Summerslam rappresenta da sempre uno dei 4 appuntamenti fondamentali di ogni annata di wrestling targata WWE, l'attesa è elevata, tangibile, si tocca con mano, ma spesso in questi giorni un interrogativo mi è saltato in testa, soprattutto dopo l'aggressione subita da Shawn Michaels: cosa sarebbe di questo ppv senza Brock Lesnar? A mio parere il resto della card è sicuramente di qualità importante, per qualcuno forse non superiore alla normalità per uno show di tale tradizione, per qualcun altro ricchissimo di spunti d'interesse e colpi di scena, ma ritengo che sull'ex campione UFC si sia catalizzata buona parte della visibilità dello show, per decisione stessa della federazione.

Intendiamoci, scelta ovviamente scontata, legittima, non si potevano seguire strade alternative dinanzi alla ricomparsa di un ex campione del mondo, peraltro tornato con un ingaggio notevole e impegnato soltanto per gli avvenimenti più importanti dell'annata, ma bisogna compiere lo sforzo di non andare oltre il sottile e forse invisibile filo del limite, altrimenti si rischierebbe di trasmettere il messaggio di puntare la buona riuscita dello show esclusivamente sulla battaglia HHH vs Lesnar e di togliere la luce del palcoscenico che spetta di diritto alle altre sfide.

Ho sentito pareri discordanti sulla card di Summerslam, qualcuno sostiene che non assisterebbe allo show in caso di assenza di Brock Lesnar o comunque senza la sfida contro The Game. Questo pensiero deriva dalla convinzione che nei quartieri alti della federazione oltre all'ex campione UFC ci sia il nulla, si sottovalutano le altre sfide, oppure la WWE ha lavorato male sul resto della card? A mio modesto parere la realtà sta nel mezzo come spesso accade.

Lesnar vs HHH costituisce la sfida più attesa, non soltanto perché rappresenta il secondo match ufficiale di Brock dopo il suo ritorno in WWE, ma perché la rivalità ha varcato i limiti, soprattutto dopo l'aggressione subita da Shawn Michaels nell'ultimo Raw, è andata sul personale e in questi casi battaglie memorabili e violente sono sempre all'ordine del giorno. Non va inoltre trascurato un altro aspetto: sinceramente dopo le sfide memorabili contro The Undertaker, non mi aspettavo che The Game venisse impegnato in una sfida dal così elevato tasso di difficoltà e di spiegamento di energie. Si tratta di una sfida potenzialmente imperdibile, poiché può sempre rappresentare una delle ultime performance ad alto livello dell'ex boss dell'Evolution.

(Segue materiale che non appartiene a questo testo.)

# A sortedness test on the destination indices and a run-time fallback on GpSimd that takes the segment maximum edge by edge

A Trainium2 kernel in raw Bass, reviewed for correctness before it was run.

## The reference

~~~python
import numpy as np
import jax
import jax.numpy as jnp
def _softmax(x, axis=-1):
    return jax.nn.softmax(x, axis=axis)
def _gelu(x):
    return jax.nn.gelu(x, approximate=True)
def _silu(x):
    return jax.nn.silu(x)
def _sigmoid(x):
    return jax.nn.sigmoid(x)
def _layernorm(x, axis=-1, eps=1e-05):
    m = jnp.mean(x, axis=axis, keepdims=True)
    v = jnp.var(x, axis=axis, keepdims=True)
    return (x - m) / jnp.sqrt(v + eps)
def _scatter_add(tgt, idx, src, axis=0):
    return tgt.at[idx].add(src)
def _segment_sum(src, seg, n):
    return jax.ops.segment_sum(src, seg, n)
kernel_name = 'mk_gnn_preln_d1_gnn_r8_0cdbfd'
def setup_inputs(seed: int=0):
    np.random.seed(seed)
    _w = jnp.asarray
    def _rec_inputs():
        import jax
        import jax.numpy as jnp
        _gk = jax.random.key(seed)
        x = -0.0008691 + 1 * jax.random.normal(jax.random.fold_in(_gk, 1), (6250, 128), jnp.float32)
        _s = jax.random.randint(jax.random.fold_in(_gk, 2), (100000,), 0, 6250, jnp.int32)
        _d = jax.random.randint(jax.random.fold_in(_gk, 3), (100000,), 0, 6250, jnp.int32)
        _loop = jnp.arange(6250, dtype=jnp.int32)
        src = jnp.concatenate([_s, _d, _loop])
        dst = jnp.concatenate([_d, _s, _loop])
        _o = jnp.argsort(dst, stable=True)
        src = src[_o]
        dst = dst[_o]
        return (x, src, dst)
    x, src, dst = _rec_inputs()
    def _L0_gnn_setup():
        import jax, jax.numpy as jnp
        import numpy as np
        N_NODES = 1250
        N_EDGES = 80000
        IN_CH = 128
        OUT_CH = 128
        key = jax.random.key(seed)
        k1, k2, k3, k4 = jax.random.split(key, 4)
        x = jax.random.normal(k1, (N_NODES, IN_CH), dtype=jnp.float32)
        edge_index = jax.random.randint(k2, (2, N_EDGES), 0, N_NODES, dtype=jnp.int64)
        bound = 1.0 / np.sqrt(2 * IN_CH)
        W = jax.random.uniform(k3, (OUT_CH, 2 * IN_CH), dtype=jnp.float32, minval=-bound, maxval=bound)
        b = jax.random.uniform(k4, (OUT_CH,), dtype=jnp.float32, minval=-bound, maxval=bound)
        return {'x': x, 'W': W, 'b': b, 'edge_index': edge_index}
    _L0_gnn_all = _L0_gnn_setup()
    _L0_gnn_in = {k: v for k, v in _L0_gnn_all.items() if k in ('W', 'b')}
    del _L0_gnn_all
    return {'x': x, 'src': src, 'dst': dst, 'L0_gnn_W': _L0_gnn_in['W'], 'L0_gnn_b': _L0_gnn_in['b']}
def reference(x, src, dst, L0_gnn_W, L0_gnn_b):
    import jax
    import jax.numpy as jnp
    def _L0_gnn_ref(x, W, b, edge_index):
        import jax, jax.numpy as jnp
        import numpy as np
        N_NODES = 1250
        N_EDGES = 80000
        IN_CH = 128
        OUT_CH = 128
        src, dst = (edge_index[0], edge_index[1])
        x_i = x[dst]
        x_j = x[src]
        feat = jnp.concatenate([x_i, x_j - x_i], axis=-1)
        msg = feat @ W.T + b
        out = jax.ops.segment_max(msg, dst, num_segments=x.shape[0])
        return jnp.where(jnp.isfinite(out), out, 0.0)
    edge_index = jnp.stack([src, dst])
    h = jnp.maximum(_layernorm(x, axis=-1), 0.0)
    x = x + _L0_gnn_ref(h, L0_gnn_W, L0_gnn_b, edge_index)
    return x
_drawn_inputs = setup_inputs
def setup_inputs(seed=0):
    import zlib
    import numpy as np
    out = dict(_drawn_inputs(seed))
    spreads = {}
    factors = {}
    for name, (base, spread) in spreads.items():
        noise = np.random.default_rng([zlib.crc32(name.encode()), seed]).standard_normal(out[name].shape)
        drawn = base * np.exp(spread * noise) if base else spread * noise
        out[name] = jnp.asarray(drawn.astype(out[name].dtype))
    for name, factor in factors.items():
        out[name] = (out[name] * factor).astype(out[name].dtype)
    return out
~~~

Il resto della card è così deludente, oppure è soltanto una valutazione soggettiva e forse non corretta? In attesa degli sviluppi futuri sulla decisione di Booker T di cancellare la loro sfida da Summerslam, personalmente l'ennesimo duello tra Sheamus e Del Rio, nonostante i due si siano affrontati in numerose occasioni negli ultimi mesi, mi interessa molto essenzialmente per due motivi. I loro match hanno sempre fornito importanti spunti d'interesse e un prodotto assai godibile sia sul piano tecnico che prettamente fisico. La nuova versione del messicano, più violenta della precedente, potrebbe costituire l'ulteriore passo in avanti, salto di qualità del personaggio e wrestler Del Rio, il quale, se e quando dovesse tornare a conquistare la cintura, si meriterebbe un regno più lungo dei precedenti, al momento semplici parentesi nell'archivio del titolo mondiale.

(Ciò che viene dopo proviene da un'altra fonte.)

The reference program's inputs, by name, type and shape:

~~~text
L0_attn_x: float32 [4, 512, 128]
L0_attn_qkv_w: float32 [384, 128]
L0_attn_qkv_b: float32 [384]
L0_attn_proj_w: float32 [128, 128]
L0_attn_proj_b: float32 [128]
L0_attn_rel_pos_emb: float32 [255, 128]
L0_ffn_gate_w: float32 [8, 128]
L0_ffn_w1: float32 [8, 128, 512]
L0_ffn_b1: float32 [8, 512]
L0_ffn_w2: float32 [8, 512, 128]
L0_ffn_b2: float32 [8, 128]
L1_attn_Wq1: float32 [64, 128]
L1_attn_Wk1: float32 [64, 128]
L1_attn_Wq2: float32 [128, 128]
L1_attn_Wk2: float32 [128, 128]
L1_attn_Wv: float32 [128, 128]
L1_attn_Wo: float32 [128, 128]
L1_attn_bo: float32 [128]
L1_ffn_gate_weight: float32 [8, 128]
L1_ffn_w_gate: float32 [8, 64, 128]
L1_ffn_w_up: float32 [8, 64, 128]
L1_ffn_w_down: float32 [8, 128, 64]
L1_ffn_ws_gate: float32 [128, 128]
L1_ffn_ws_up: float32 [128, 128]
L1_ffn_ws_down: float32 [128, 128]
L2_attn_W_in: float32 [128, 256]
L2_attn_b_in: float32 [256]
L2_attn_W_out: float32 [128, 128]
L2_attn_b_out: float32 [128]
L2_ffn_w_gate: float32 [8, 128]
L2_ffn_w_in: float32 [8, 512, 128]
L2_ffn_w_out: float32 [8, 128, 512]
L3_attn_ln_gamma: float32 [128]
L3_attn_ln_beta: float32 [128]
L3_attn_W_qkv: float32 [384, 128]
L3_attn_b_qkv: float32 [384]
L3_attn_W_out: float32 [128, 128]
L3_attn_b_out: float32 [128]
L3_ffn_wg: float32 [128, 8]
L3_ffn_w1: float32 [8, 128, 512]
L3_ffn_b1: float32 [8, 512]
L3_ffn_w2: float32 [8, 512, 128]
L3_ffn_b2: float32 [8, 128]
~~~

Più difficile da decifrare la sfida a 3 dove è coinvolto CM Punk, sempre bravissimo nell'interpretare un personaggio talvolta imprevedibile, ma sempre capace di fornire prestazioni maiuscole e monologhi al microfono da ricordare; il suo lunghissimo regno, assieme a quello di Sheamus, rappresenta una tra le note più positive degli ultimi mesi targati WWE. Oltre all'attesa su cosa possa estrarre dal cilindro il campione in carica, sinceramente non vedo numerosi spunti d'interesse in questa sfida, più che altro perché The Big Show viene sempre pushato fino a quando in palio non c'è qualcosa di concreto per poi farlo sempre precipitare ad un centimetro dal successo. John Cena, nel bene e nel male, è un libro aperto e non c'è nulla da scoprire, almeno a queste condizioni. I tentativi, più o meno chiari, della federazione di poter trasformare il suo personaggio, il discorso di Piper, le provocazioni di The Rock, CM Punk e The Big Show sembrano ormai lontani ricordi, in conclusione il suo personaggio non è rimasto intaccato da nulla, anche se i margini di trasformazione ci sarebbero eccome. In questo contesto spero nella conferma di CM Punk ad ulteriore consolidamento del suo regno, in attesa di sfide più interessanti e avversari meglio pushati.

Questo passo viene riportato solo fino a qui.